苏沐橙已经记不太清叶修住进他们家时候的情景了。好像就是很普通的一个放暑假的下午,她买了一个新的煲汤的锅,是米黄色的,为此她攒了整整三个月钱,就因为苏沐秋说了一句她煲的汤好喝。苏沐橙挺开心的,搬了个小板凳,把汗湿的刘海别到耳朵后边,一边摇着扇子一边看着白气慢慢蔓延起来。然后大门开了,苏沐橙倒了一杯冰水,跑过去,自然地跟苏沐秋和叶修打完招呼,犹豫了一下,把冰水递给了叶修。

苏沐橙从来没有问过叶修为什么要住进他们家,她心里甚至想都没有想过这个问题。苏沐秋在卧室里挂了一个帘子,隔成了两间,叶修说没必要这么麻烦,苏沐秋白了他一眼说那你去睡厕所,苏沐橙本来睡得是大一点的床,现在让给了两个哥哥,家里多了一双碗筷,多了一个人的衣服要洗,多了一个人的声音吵吵闹闹。一切都很自然,苏沐橙甚至记得卧室中间的天花板上本来就有两个挂钩,好像注定地会挂上金属红的帘子,注定地会有另一个人住进来。

苏沐橙每天中午都去给他俩送饭,用一个塑料的双层大饭盒,其实她会做的菜不多,翻来覆去就是几样。苏沐橙还是有点不好意思,她的衣服都能五天不重样,但她送的饭三天一轮就是一样的菜了。苏沐秋和叶修倒是吃得很开心,每天都要像从来没吃过这么好吃的东西一样赞叹一遍,俩人狼吞虎咽,甚至还为了抢对方碗里一块肉追着围绕网吧跑一圈。要不是苏沐橙自己也要吃自己炒的菜,她可能会因为坚信自己做饭好吃而去当个厨子。
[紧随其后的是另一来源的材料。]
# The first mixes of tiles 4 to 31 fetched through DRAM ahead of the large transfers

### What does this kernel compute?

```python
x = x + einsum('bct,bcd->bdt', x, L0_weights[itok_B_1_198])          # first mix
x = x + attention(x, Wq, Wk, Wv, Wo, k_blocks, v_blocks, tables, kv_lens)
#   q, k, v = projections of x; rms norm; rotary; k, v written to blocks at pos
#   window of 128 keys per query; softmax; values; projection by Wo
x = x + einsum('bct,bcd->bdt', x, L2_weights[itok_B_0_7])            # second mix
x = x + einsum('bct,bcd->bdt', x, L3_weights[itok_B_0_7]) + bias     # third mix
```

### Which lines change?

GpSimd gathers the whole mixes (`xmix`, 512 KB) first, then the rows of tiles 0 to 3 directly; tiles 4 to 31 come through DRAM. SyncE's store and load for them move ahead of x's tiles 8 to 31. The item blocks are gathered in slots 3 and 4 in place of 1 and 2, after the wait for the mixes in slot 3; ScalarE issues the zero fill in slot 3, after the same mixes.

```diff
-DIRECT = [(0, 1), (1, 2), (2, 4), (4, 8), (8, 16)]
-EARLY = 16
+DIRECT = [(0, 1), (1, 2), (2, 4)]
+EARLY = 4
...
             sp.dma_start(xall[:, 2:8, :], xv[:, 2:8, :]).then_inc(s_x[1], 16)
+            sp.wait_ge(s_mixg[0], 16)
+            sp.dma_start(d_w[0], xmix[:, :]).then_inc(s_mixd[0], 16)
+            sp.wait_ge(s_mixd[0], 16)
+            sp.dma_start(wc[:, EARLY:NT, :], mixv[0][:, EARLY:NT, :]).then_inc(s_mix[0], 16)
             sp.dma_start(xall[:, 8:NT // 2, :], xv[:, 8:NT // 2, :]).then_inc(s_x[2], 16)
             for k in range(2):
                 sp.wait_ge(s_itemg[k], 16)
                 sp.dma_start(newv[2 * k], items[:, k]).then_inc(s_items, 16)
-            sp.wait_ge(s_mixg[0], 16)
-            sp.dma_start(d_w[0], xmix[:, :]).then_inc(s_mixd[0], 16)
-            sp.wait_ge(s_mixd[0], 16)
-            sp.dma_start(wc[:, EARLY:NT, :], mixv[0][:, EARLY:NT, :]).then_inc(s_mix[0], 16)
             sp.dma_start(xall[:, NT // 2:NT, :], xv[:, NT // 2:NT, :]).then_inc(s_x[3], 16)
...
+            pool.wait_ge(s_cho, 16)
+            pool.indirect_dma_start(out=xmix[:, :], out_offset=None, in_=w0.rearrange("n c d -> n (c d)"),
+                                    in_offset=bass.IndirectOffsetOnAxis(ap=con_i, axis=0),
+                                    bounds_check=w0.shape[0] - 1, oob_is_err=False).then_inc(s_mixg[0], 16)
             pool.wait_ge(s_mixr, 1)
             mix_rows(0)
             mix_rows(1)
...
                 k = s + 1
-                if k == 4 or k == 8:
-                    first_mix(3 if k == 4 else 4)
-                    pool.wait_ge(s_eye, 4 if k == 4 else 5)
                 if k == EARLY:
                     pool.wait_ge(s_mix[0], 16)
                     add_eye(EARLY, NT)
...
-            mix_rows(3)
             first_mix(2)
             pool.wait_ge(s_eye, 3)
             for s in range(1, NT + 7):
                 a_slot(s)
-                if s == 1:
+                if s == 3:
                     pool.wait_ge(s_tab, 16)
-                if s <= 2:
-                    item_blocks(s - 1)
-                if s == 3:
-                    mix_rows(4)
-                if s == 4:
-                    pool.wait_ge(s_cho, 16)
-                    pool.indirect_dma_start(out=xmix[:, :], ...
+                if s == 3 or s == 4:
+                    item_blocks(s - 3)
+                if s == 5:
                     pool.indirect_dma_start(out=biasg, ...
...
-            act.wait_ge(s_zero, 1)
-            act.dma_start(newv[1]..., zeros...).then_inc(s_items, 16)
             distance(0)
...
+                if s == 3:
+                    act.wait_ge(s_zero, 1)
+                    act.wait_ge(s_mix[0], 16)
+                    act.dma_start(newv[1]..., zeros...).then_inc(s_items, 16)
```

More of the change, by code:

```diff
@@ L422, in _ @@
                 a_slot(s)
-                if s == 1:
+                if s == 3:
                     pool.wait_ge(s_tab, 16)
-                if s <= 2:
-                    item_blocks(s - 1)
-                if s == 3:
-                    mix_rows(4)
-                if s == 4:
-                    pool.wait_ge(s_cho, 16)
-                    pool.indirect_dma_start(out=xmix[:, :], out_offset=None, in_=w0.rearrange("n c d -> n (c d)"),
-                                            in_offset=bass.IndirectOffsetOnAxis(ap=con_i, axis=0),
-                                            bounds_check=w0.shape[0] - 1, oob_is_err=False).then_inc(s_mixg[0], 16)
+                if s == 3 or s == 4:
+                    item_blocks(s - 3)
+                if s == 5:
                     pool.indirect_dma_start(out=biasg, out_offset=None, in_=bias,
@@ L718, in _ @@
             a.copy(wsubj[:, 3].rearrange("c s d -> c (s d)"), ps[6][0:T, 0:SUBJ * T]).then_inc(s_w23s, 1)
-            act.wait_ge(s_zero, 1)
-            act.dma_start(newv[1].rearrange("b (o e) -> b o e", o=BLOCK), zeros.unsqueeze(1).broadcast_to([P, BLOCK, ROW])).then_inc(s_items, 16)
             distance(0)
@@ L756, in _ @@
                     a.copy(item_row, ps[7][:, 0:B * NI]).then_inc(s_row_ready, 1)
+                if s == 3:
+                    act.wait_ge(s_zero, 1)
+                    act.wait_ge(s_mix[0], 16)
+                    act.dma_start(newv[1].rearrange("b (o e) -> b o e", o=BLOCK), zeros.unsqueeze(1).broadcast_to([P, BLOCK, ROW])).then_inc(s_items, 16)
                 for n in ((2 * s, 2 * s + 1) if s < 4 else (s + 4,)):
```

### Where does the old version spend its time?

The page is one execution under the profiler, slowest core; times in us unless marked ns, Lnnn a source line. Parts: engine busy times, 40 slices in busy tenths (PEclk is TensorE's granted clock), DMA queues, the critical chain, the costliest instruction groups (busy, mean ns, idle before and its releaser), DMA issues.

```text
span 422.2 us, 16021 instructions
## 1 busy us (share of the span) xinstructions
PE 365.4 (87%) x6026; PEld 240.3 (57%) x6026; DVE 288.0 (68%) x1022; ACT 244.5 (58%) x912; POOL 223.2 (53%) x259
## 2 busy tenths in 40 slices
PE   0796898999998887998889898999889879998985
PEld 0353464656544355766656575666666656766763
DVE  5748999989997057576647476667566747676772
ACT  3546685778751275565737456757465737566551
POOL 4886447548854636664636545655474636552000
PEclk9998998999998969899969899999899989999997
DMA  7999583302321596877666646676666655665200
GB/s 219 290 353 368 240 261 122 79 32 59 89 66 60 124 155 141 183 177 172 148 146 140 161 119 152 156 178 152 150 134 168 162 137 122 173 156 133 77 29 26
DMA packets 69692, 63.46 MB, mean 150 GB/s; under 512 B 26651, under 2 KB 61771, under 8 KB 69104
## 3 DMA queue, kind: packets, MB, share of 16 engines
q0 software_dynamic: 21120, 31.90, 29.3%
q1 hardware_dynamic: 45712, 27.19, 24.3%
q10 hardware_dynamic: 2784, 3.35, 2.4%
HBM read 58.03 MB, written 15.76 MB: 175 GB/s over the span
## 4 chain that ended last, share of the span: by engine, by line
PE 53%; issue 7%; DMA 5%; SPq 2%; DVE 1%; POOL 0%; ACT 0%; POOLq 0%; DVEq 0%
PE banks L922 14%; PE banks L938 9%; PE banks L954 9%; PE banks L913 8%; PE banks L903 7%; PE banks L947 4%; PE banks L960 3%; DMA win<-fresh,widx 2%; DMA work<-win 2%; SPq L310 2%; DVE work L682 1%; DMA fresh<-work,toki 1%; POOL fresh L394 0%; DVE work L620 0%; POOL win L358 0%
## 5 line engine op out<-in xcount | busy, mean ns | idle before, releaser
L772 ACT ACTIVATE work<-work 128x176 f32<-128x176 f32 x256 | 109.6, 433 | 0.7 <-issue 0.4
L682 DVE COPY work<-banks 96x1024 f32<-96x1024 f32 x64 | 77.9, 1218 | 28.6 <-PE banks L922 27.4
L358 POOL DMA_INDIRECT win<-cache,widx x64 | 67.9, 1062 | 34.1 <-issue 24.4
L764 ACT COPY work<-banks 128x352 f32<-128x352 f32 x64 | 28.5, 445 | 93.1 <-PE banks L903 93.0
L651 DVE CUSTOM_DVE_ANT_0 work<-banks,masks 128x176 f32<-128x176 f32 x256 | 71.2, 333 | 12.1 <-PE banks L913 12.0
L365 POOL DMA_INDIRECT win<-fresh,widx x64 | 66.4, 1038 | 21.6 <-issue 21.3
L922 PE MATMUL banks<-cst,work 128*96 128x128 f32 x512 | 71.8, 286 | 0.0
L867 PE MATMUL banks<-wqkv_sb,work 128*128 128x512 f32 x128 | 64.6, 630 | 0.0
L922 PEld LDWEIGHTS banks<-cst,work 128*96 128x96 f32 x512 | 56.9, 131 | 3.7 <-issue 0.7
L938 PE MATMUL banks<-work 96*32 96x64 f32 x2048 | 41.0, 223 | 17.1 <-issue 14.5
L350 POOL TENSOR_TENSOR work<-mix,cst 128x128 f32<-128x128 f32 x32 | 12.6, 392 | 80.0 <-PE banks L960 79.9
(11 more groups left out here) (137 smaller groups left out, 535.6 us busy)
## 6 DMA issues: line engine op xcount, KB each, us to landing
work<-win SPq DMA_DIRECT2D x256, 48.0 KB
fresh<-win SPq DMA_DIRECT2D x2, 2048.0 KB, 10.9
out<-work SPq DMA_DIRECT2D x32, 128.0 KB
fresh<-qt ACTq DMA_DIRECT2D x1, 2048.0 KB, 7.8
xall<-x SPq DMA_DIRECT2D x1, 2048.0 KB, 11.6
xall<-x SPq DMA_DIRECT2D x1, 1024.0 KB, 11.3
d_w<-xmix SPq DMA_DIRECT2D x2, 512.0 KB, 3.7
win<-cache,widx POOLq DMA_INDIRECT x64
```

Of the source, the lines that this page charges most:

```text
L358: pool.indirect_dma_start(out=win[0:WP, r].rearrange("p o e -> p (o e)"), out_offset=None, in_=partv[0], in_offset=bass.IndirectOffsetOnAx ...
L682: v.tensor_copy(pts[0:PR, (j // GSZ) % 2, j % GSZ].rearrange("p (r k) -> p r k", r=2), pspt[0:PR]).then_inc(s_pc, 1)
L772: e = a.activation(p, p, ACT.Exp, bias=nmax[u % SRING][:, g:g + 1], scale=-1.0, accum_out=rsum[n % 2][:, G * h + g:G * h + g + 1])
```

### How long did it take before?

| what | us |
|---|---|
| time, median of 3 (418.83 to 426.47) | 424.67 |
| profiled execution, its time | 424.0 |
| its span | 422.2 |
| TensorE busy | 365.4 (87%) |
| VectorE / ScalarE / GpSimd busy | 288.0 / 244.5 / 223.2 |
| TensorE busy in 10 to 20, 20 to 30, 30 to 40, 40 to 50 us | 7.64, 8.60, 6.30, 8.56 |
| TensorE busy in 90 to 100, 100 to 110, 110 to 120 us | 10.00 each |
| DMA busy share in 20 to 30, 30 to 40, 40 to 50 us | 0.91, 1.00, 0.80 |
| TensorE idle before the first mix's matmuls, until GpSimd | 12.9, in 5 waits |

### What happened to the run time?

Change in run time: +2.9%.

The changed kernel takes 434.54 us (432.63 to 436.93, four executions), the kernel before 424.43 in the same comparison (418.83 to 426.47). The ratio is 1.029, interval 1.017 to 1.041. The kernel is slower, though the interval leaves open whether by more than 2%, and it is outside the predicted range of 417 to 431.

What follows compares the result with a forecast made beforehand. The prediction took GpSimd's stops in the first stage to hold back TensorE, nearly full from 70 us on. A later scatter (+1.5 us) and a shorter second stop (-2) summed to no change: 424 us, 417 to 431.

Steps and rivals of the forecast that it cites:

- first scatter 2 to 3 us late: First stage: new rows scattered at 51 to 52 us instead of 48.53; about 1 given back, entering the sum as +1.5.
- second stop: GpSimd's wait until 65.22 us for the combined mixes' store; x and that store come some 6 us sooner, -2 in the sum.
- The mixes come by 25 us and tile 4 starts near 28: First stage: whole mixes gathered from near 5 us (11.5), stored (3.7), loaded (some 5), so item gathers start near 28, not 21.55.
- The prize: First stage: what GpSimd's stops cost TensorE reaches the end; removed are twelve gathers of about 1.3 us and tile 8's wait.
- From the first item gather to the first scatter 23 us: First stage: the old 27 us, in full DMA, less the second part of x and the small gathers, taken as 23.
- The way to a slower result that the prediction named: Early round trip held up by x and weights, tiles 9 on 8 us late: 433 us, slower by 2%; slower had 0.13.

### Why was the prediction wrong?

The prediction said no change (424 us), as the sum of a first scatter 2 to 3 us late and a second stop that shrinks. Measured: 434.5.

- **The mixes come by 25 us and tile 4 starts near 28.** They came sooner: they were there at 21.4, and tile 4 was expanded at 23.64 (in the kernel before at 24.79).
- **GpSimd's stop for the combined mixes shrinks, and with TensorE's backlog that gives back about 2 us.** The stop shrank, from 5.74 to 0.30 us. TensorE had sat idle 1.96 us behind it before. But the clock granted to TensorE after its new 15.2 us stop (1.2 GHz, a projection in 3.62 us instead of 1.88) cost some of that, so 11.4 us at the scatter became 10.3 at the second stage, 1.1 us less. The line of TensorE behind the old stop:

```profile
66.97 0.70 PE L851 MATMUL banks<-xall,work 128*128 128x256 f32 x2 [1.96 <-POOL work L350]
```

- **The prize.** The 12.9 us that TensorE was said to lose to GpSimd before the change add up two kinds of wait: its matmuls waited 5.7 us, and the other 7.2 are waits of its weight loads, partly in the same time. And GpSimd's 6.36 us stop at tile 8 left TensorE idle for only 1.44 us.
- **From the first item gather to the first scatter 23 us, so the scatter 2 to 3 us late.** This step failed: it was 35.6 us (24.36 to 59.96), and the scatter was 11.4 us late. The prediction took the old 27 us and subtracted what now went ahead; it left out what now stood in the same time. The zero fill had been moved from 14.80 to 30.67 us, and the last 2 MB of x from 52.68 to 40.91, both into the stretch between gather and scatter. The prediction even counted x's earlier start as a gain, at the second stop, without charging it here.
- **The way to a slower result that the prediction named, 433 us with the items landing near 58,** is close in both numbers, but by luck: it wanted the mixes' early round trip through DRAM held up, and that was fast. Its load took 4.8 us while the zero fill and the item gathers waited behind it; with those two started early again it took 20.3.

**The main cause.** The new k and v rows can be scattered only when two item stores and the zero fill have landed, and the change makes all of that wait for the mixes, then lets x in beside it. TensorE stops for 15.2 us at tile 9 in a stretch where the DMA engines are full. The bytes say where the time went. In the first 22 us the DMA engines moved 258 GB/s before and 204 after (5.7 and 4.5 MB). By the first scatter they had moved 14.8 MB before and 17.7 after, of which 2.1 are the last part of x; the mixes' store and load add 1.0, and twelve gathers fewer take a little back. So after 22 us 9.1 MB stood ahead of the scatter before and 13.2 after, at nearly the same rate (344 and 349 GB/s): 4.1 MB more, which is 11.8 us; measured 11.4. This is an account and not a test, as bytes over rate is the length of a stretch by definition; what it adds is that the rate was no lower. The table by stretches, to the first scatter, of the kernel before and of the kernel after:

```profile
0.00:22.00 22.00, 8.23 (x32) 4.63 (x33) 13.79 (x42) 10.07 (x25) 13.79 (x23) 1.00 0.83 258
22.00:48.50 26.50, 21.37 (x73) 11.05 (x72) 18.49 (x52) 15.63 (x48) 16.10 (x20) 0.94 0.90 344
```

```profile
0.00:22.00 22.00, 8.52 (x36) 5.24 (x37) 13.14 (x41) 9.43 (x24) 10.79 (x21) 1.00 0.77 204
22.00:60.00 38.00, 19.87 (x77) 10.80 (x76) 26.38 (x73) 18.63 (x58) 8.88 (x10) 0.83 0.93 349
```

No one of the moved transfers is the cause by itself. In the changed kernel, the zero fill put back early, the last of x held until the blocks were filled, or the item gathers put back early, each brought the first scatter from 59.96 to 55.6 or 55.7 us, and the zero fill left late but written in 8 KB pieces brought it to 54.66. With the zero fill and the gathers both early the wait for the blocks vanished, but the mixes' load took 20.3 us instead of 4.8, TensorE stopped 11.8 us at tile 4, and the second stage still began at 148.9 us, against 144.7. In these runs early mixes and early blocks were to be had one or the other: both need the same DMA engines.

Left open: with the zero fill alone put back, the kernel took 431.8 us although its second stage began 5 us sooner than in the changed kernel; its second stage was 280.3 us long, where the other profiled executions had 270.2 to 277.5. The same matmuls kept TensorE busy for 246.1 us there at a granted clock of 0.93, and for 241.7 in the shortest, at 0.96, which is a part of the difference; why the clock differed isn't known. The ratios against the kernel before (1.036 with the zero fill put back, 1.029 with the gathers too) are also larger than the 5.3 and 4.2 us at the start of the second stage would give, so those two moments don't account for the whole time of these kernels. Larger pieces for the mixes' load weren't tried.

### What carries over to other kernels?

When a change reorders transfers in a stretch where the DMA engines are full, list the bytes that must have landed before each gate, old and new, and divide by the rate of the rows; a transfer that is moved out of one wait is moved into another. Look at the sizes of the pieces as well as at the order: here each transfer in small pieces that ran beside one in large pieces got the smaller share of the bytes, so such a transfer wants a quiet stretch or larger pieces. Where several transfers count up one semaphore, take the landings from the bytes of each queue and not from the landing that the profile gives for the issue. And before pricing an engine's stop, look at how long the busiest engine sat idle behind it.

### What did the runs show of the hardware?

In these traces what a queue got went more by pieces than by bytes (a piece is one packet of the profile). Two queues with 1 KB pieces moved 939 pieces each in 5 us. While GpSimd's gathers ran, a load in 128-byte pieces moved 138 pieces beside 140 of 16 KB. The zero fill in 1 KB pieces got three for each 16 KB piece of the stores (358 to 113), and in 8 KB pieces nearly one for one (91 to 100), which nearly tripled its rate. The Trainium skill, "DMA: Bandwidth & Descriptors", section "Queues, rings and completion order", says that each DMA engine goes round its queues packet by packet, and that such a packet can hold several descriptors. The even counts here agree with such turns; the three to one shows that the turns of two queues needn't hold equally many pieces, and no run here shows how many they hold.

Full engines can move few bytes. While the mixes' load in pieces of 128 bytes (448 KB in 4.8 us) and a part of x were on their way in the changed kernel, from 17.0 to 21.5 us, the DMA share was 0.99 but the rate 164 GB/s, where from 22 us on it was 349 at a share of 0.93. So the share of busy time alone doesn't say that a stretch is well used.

她喜欢苏沐秋和叶修一起去接她放学,但下午往往是俩人最忙的时候。一般也就周五能抽出时间去接苏沐橙回家。苏沐橙就扯着书包带子,靠在校门口的树上等,门口有个卖米糕的阿姨,用一个橙色的小推车,巴掌大的米糕特别香。阿姨挺喜欢苏沐橙,一般周五下午苏沐橙买一个,阿姨会送她两个。她就提着有点烫的米糕,看着苏沐秋和叶修就摇摇晃晃过来。苏沐橙隔远了看,总觉得哥哥被叶修带成了个站没站相走没走相的样子。还没走近呢,苏沐橙就会小跑着过去扑进俩人怀里,然后一边挽一个人的胳膊,笑得可灿烂。

曾经有次走在路上,苏沐橙问苏沐秋和叶修,以后我们还会在一起吗。

叶修抢先一步告诉她,会的。

苏沐秋努力伸手绕过妹妹打了叶修一巴掌,然后也告诉沐橙,眼里全是温柔。

一定会的。

    苏沐橙讲述她的故事,往往就到这里为止了。

这世上谁不是被命运驱赶着去寻找自己的悲喜呢。

苏沐橙幸运的是,她找到了属于自己的欢喜,就在那个开着暖黄色灯的小出租屋里,有她,有哥哥,有叶修,但不幸的是,她很快就失去了这一切。

并且无论她是否懂事,是否撒娇,是否哭闹,都永永远远没有再次触摸的可能了。